2025, Nov 28 11:00

Normalize a mixed Delivery Period column in pandas: turn 'start to end' ranges into one row per month (Month Year)

Pandas how-to: normalize a mixed Delivery Period column. Detect date ranges, generate monthly periods, explode to rows, and format as Month Year. Fast.

Normalize a mixed “Delivery Period” column: expand a single string range like “2025-01-01 to 2025-12-31” into one row per month and keep existing month-year values intact. Below is a compact approach in pandas that detects a range, generates monthly periods, explodes them into rows, and formats them to the expected “Month Year”.

Problem

Some rows store the delivery window as a date range string instead of the required “Month Year”. The goal is to find those rows and turn each into multiple rows, one for every month in the range, while preserving the other columns as-is.

Reproducible example

The input data contains one yearly range and several already normalized month-year values.

import pandas as pd
seed_cols = {
    'Price Curve': [
        'TEST',
        'some curve',
        'some curve',
        'some curve',
        'some curve',
        'some curve',
        'some curve',
        'some curve'
    ],
    'Text': [
        'TEST',
        'some text',
        'some text',
        'some text',
        'some text',
        'some text',
        'some text',
        'some text'
    ],
    'Delivery Period': [
        '2025-01-01 to 2025-12-31',
        'June 2025',
        'July 2025',
        'August 2025',
        'September 2025',
        'October 2025',
        'November 2025',
        'December 2025'
    ]
}
frame = pd.DataFrame(seed_cols)

What’s going on and why

The column mixes two representations of time: a single “start to end” string spanning multiple months, and individual “Month Year” strings. To align the data model, the range needs to be turned into a monthly sequence and expanded into separate rows.

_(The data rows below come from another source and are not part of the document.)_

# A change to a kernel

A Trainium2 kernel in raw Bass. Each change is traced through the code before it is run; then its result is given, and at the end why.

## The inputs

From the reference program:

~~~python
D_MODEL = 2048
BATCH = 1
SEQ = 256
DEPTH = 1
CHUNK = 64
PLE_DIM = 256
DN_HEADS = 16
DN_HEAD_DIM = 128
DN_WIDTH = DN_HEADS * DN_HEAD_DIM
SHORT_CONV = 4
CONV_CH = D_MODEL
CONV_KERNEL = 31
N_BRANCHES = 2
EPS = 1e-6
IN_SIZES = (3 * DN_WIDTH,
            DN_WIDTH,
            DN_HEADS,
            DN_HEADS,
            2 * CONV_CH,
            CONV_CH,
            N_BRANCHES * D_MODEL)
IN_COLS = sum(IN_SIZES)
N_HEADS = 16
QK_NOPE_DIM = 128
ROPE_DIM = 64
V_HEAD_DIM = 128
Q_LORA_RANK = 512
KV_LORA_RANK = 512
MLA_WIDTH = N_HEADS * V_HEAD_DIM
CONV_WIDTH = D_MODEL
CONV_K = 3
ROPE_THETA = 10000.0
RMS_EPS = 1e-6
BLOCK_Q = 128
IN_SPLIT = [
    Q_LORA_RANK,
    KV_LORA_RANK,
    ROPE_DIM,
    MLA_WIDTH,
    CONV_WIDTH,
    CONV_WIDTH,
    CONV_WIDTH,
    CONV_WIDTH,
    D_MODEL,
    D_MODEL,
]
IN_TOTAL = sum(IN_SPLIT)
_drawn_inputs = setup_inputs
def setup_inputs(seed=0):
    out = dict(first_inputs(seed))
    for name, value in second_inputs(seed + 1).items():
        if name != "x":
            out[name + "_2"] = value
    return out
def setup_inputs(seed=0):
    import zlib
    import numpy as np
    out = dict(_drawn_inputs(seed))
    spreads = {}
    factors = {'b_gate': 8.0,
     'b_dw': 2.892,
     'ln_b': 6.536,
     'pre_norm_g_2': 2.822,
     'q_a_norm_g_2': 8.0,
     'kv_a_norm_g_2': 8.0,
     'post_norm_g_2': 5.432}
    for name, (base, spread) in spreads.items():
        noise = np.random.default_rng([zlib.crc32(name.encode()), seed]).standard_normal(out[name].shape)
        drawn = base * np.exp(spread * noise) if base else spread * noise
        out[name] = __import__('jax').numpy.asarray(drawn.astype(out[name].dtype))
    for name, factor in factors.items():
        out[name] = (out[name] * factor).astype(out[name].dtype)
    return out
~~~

The simplest reliable signal is the substring separating the range boundaries.

Solution

The strategy is to detect rows that contain a range, split the boundaries, build a monthly sequence, explode the sequence to get one row per month, format the result to “Month Year”, and then combine it back into the original column.

# Identify rows that contain a date span
has_span = frame['Delivery Period'].str.contains(' to ')
# Split the textual span into start/end and generate monthly periods
frame.loc[has_span, 'span_seq'] = frame.loc[has_span, 'Delivery Period'].str.split(' to ')
frame.loc[has_span, 'span_seq'] = frame.loc[has_span, 'span_seq'].transform(
    lambda pair: pd.period_range(pair[0], pair[1], freq='M')
)
# Expand one row per period and format to "Month Year"
frame = frame.explode('span_seq')
frame['span_seq'] = frame['span_seq'].dt.strftime('%B %Y')
# Prefer the expanded value where present, otherwise keep the original
frame['Delivery Period'] = frame['span_seq'].combine_first(frame['Delivery Period'])
# Clean up the temporary helper column
frame = frame.drop(columns='span_seq')

Why this matters

Consistent time semantics in a “Delivery Period” field make downstream work straightforward. When each month has its own row, further processing aligns with the expected format and mirrors the sample output, avoiding ambiguity from a single wide range string.

Takeaways

Detect the range with a lightweight check, convert it to a monthly sequence, and expand rows. The combination of period generation, explode, and final formatting yields a clean, uniform “Month Year” column without disturbing rows that were already correctly formatted.